М а р и я. Я не верю, что ты убьешь его, хоть ты и негодяй, не верю, что осмелишься, что можешь оказаться таким подлецом… Все равно я ни в чем не признаюсь. Ты не можешь растоптать меня, не можешь убедить, что ты свинья, чудовище, я даже в тебя еще верю, чудовище… Закрой воду!
Д а в и д (поднимает ребенка и подражает священнику). Во имя господа бога я нарекаю тебя, раба божия… Как ты его назвала? Во имя отца и сына и святого духа нарекаю тебя, сын Марии, именем Тикэ.
М а р и я. Что ты делаешь?
Д а в и д (брызгает водой на лоб ребенка). Ты отрекаешься от дьявола? Да, я отрекаюсь от дьявола. Ты отрекаешься от греха? Да, я отрекаюсь от греха. (Марии.) Крестить под луной — это чего-нибудь да стоит! Он будет хорошим христианином.
Вода наполняет бадью.
М а р и я. Не разворачивай его, не буди, не смей дотрагиваться до его лба, до его волос… Не оскорбляй дыхания ребенка, который не может кричать, потому что слаб, не может убежать, потому что не умеет. Не прикасайся к нему, не смей его пачкать своими руками, своей ненавистью, не смей унижать этим крещением, этой насмешкой…

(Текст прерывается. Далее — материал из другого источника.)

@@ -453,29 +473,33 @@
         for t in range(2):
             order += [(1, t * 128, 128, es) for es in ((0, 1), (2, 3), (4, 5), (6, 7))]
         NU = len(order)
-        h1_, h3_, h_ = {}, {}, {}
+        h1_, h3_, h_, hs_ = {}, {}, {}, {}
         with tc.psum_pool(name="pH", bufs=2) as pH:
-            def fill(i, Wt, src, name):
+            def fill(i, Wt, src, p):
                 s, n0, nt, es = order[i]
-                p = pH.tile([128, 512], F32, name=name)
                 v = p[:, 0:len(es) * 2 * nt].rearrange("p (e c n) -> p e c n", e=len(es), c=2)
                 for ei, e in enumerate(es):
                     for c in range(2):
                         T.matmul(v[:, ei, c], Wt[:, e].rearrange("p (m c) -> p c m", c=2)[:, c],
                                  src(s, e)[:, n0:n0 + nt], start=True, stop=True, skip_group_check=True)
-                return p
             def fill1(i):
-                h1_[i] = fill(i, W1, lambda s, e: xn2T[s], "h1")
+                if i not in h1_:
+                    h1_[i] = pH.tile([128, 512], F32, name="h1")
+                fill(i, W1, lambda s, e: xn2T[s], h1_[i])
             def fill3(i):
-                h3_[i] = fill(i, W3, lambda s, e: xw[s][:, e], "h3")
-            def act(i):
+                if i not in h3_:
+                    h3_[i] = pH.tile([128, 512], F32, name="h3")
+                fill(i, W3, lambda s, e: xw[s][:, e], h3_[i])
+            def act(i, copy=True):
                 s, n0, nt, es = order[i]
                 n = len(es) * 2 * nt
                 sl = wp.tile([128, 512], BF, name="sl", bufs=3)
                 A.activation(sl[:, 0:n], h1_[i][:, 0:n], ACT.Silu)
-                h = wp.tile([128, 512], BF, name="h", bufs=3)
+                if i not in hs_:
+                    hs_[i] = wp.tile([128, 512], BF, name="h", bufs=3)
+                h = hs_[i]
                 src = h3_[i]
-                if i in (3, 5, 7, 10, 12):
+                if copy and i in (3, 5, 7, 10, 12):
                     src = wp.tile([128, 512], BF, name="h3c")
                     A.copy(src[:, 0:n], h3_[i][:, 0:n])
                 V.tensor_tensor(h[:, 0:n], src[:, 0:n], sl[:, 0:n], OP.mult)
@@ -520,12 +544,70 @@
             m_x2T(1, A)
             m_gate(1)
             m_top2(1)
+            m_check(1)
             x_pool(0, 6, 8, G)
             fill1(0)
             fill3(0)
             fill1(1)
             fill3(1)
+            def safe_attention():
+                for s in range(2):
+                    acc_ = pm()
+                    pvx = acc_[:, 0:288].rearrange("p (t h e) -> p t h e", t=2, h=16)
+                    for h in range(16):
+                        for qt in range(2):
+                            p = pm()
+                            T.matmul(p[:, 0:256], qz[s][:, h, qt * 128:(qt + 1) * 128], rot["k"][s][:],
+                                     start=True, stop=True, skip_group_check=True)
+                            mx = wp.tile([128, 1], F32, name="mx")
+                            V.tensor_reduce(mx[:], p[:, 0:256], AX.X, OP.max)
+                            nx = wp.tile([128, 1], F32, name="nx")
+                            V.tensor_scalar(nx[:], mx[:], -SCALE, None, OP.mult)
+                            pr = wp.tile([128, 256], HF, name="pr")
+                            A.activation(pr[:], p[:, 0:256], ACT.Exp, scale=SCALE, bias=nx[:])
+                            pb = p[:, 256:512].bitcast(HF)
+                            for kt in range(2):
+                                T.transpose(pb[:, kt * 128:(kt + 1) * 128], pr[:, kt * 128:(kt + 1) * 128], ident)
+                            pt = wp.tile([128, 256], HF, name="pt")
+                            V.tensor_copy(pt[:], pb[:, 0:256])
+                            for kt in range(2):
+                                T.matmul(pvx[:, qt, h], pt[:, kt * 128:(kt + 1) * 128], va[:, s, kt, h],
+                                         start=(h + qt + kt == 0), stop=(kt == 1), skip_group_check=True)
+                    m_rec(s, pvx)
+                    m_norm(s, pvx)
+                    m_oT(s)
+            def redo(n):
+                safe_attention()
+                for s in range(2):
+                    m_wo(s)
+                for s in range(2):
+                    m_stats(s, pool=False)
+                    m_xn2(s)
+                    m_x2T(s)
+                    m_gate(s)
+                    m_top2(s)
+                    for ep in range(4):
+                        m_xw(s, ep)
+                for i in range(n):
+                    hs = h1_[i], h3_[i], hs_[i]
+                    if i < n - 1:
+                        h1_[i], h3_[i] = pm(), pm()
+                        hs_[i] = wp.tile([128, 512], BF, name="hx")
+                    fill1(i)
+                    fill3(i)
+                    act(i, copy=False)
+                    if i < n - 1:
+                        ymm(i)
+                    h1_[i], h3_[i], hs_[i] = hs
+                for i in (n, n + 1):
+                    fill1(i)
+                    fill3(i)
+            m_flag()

Д а в и д. Почему ты шепчешь, кричи…
М а р и я. Я не хочу его будить…
Д а в и д. Инстинкты вопят в тебе — как в обыкновенной суке, ты слабая. (Смеется.) Да нет здесь никакого ребенка, это пеленки… Ребенок из тряпок! Ты не поверишь — я крестил тряпье. Ничто, а ты утверждаешь, что человек не может быть ничем.
М а р и я. Ты не заставишь меня поверить, что человек — это ничто, мешок тряпья…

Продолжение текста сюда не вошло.